Trata-se de APELAÇÃO CÍVEL interposta por RAIMUNDO NONATO MARTINS contra a sentença exarada na AÇÃO ORDINÁRIA DE COBRANÇA cc OBRIGAÇÃO DE FAZER cc DANO MORAL proposta contra ESTADO DO PIAUÍ, ora apelado.
Alegou o autor, em síntese na ação originária, que é servidor público vinculado à Secretaria de Segurança Pública, e que a Gratificação Adicional (Rubrica 104) está sendo reduzida ilegalmente, uma vez que não vem sendo paga como ordena a legislação.
Contestando (Num. 1707109 - Pág. 1/11), o ESTADO DO PIAUÍ rebateu as alegações autorais, preliminarmente, alegando impossibilidade jurídica do pedido e prescrição do fundo de direito. No mérito, sustentou a aplicação da LC Estadual 33/03 que desindexou a vantagem pecuniária adicional de tempo de serviço do vencimento básico, violação aos princípios da Legalidade e da Independência dos Poderes e inexistência de direito adquirido a regime jurídico.
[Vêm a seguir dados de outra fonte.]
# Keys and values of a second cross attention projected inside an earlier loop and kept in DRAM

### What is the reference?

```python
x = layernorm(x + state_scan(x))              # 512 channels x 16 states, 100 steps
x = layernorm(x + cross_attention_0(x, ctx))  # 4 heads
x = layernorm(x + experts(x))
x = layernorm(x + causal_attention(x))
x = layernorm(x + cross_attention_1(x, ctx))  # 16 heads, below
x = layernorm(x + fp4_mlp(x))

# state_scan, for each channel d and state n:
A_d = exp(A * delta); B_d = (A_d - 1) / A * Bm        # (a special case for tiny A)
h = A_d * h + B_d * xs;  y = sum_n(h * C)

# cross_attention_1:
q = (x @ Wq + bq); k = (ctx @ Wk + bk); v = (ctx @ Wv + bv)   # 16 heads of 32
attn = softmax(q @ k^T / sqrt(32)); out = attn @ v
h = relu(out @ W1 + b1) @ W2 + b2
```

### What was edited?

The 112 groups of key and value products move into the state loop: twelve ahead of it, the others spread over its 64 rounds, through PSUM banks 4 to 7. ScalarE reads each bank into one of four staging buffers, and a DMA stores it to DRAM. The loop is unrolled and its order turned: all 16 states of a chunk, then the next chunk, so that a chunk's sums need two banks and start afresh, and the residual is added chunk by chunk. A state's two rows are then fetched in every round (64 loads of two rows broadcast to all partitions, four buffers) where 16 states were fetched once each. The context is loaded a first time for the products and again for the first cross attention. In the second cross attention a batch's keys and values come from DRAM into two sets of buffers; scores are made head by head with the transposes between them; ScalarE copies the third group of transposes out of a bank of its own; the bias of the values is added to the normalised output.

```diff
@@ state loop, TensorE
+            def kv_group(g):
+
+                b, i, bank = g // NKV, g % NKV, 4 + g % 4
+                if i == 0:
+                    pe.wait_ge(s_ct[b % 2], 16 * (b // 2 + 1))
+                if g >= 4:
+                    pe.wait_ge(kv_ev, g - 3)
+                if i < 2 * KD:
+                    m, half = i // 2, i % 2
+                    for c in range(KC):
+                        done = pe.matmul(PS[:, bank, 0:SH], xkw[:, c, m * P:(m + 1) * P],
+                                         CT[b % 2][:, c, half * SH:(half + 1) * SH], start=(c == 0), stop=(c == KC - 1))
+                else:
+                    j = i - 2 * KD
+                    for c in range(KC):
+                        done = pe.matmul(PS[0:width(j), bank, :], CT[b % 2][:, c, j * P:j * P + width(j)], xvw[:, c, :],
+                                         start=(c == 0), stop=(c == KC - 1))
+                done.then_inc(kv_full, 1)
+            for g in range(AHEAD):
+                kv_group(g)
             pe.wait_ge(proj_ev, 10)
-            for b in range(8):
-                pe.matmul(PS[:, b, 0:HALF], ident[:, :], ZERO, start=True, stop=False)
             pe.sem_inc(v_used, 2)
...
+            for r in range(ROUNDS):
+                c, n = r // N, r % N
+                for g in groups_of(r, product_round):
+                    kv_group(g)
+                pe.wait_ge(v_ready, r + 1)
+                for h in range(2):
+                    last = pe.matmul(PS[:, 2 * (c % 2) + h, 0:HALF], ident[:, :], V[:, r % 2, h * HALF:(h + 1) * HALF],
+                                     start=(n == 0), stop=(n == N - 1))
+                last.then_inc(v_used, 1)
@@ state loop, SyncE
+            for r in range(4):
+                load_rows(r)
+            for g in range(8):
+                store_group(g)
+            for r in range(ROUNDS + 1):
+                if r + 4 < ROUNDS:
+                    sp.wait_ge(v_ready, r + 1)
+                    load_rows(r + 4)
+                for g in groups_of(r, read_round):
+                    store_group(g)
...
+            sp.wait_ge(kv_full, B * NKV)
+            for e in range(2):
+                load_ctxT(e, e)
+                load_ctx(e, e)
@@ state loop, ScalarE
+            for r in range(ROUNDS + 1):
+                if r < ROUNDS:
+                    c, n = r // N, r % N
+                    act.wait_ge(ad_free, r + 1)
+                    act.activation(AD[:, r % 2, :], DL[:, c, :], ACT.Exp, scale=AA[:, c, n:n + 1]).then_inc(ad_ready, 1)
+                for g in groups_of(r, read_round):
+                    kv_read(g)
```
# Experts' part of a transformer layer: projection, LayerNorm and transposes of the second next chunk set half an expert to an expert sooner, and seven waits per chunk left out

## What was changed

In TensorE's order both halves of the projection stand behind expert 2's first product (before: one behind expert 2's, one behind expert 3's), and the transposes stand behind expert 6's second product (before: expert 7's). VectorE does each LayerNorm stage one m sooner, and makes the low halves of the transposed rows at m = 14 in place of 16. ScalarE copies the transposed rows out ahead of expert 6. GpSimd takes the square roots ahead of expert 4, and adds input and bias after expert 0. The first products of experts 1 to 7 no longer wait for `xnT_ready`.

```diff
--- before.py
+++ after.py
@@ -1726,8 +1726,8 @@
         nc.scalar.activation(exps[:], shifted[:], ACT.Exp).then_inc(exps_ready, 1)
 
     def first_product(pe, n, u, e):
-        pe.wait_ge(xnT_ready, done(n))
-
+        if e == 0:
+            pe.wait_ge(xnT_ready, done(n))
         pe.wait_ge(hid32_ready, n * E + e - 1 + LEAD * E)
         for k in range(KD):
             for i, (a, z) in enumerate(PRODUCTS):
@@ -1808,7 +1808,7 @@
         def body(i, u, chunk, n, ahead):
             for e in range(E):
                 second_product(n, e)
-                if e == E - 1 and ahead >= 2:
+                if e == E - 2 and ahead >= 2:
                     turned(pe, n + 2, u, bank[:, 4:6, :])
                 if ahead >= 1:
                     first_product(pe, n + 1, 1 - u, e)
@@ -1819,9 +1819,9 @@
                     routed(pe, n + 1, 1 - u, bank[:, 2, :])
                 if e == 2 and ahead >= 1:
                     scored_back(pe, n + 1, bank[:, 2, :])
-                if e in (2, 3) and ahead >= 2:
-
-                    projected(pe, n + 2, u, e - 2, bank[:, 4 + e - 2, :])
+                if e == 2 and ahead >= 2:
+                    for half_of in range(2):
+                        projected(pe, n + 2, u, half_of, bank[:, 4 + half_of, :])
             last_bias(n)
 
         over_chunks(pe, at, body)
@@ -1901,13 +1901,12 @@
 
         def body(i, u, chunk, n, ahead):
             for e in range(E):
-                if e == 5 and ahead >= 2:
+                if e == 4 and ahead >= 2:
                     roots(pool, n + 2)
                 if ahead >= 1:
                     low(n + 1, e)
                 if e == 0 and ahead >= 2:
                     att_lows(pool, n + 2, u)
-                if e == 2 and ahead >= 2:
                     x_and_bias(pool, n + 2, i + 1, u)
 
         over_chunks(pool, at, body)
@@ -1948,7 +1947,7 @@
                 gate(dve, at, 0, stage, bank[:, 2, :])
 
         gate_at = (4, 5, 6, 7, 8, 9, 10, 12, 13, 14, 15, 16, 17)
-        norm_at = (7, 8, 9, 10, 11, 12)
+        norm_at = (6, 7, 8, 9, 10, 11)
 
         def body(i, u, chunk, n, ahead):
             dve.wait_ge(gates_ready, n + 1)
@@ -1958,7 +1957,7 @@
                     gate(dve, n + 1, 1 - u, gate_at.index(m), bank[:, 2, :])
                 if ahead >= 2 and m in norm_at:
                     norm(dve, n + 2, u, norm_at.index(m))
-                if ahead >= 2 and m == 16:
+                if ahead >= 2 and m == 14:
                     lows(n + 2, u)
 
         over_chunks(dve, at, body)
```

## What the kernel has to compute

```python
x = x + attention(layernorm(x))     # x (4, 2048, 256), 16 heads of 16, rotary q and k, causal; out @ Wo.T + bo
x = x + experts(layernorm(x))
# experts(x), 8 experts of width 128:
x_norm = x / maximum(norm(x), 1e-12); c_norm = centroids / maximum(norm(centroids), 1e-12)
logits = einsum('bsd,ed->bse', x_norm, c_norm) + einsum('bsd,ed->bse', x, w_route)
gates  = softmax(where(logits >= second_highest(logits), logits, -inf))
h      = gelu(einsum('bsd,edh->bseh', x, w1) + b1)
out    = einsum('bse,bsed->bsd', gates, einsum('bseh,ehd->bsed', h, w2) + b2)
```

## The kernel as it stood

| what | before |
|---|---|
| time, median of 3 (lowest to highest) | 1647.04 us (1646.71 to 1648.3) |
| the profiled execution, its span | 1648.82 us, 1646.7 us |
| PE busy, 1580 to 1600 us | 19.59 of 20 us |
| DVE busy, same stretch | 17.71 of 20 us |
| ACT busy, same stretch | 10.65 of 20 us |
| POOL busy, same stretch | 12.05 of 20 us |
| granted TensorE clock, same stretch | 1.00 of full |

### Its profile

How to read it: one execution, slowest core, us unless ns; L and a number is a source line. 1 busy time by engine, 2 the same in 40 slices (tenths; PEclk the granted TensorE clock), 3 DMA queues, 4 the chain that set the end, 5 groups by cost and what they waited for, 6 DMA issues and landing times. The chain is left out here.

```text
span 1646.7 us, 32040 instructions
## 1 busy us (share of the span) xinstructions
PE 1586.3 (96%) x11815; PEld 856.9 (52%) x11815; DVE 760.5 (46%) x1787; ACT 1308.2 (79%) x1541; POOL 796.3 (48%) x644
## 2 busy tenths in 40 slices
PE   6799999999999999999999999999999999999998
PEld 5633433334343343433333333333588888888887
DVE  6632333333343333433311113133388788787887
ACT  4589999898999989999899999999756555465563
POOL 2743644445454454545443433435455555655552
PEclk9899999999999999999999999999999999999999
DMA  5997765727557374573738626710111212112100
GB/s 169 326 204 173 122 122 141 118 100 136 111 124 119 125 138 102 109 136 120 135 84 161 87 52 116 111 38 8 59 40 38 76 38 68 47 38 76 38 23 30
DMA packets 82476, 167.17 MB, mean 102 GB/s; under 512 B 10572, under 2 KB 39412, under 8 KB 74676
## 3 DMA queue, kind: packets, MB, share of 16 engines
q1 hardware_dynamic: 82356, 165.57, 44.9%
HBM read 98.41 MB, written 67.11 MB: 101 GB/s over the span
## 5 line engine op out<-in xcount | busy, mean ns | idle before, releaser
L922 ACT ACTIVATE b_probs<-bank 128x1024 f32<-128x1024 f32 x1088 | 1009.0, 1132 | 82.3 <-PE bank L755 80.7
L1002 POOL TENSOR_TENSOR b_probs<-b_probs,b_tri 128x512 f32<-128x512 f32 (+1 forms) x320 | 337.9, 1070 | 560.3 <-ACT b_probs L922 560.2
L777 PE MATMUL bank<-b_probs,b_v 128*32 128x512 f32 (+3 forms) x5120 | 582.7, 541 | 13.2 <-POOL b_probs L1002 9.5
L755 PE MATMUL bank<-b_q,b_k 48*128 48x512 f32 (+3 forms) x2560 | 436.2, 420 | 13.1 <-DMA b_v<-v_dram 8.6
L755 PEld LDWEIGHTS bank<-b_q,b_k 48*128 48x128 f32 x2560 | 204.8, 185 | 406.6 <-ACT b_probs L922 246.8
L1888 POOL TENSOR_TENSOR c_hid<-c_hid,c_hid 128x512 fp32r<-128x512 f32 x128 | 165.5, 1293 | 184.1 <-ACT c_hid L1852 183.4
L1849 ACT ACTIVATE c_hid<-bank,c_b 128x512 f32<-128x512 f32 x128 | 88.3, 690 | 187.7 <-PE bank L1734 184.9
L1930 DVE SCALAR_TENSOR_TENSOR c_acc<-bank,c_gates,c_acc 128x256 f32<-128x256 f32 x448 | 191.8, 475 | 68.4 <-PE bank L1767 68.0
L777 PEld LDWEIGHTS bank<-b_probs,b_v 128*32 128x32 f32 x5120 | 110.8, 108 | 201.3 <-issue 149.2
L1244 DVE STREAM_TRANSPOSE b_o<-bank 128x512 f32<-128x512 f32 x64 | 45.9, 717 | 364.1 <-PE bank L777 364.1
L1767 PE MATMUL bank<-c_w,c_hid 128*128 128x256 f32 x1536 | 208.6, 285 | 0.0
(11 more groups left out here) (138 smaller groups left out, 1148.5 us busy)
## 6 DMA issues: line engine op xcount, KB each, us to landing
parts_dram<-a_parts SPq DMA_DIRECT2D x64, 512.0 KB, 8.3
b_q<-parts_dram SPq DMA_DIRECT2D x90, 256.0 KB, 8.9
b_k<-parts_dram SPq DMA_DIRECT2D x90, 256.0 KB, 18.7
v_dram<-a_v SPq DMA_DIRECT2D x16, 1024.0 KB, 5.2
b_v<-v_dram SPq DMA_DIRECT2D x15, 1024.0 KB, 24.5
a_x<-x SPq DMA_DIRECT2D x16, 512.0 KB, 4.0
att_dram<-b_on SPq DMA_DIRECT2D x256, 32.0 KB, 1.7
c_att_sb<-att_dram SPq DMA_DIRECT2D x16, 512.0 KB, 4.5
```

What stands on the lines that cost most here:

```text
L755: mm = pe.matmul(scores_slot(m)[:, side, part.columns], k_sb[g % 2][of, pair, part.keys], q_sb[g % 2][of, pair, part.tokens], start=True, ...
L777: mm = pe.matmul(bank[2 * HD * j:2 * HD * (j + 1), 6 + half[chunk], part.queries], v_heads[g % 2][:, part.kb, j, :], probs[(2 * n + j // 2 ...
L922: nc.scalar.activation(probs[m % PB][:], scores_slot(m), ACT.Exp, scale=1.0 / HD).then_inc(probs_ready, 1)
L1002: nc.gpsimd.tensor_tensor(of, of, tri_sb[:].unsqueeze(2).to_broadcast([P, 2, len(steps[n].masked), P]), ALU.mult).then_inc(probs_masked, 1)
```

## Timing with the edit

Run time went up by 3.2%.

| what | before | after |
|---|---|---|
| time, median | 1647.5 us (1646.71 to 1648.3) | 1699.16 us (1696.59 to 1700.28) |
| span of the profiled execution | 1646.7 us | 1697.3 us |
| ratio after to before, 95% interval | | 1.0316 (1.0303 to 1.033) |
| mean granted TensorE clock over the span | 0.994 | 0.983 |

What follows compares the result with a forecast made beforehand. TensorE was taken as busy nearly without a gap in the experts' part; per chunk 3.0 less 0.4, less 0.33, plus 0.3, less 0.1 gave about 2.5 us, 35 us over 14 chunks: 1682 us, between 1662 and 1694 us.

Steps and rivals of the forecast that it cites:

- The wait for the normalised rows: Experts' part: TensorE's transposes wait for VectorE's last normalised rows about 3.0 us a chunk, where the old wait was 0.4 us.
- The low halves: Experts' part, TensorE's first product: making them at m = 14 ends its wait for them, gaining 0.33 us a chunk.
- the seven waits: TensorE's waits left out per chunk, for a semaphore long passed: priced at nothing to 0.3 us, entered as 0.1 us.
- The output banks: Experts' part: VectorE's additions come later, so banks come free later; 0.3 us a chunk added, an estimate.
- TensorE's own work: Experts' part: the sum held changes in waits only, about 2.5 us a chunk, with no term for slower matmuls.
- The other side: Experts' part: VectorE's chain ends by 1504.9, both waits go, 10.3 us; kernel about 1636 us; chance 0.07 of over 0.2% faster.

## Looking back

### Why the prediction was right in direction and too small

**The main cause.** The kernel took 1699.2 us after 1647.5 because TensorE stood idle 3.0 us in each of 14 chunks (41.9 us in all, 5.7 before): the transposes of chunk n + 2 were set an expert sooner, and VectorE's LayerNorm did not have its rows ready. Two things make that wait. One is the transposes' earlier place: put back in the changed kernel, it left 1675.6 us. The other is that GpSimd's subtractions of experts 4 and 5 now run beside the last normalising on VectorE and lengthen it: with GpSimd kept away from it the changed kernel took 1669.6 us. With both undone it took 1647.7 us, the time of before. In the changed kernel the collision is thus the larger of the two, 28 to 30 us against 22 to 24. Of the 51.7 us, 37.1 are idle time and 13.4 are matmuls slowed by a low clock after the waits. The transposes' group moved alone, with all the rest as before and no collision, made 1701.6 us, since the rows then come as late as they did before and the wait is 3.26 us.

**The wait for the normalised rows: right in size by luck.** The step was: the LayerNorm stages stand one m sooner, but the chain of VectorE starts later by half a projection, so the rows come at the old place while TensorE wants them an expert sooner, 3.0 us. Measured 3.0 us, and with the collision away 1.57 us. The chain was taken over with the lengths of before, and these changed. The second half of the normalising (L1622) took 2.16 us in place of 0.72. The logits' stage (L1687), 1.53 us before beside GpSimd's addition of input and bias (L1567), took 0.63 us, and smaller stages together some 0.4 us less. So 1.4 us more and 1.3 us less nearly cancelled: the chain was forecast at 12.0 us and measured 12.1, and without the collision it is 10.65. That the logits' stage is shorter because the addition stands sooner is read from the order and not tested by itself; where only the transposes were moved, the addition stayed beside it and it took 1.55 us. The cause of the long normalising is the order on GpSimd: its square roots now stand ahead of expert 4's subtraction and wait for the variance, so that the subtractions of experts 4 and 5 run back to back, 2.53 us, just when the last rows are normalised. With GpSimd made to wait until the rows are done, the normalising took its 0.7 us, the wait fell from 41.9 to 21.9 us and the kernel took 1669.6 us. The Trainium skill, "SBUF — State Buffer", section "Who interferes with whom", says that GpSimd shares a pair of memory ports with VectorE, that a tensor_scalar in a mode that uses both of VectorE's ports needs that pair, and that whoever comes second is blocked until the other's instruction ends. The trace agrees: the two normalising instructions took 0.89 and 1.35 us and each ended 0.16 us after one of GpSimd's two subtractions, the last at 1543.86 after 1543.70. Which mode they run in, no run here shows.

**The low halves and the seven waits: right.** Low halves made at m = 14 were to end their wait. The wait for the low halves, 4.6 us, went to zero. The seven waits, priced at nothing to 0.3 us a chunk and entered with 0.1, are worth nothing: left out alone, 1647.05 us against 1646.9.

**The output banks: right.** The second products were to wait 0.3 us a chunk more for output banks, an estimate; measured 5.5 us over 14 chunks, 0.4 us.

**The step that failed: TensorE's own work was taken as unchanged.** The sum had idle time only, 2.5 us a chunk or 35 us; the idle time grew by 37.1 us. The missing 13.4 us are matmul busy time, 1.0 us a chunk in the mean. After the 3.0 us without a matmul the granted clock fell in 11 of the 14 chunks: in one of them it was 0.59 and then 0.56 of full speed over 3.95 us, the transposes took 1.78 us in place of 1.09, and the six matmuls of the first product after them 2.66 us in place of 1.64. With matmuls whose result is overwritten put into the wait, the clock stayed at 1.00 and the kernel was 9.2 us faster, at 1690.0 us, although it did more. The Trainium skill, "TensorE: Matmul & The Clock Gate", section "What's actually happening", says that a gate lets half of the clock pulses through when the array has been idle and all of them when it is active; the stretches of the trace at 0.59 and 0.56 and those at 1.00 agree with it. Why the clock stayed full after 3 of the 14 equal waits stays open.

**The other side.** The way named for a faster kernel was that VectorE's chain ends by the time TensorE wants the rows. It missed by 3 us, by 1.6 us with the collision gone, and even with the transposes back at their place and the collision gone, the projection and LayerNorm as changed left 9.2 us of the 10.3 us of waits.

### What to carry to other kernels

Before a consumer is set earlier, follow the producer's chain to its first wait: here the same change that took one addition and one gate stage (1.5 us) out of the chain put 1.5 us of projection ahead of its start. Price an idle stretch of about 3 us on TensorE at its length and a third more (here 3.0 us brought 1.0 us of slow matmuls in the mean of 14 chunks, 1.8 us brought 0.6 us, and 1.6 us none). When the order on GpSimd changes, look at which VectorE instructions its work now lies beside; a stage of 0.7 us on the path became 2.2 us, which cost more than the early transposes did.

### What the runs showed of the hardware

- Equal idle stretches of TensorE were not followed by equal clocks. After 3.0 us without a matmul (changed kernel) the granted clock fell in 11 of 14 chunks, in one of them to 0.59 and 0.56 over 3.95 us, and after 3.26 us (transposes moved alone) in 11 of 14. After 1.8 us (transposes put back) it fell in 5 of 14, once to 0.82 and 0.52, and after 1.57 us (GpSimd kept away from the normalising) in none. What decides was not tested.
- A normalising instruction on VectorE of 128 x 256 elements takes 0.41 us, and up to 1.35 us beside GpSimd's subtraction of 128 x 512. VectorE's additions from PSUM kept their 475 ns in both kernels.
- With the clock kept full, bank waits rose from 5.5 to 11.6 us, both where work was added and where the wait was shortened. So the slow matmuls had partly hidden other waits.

Por sentença (Num. 1707175 - Pág. 1/2), o MM. Juiz, rejeitando as preliminares, julgou improcedentes os pedidos das autoras, com resolução de mérito, nos termos do art. 487, I, do Código de Processo Civil.
Irresignado, o autor apresentou recurso de apelação (Num. 1707180 - Pág. 1/21), sustentando a ocorrência do direito adquirido, por ter a Lei Complementar n. 33/2003, previsto no seu art. 3º, que os valores pecuniários legalmente percebidos, na data da publicação desta lei, pelos servidores públicos civis, a título de vantagens remuneratórias, continuariam a ser pagos, sem nenhuma redução.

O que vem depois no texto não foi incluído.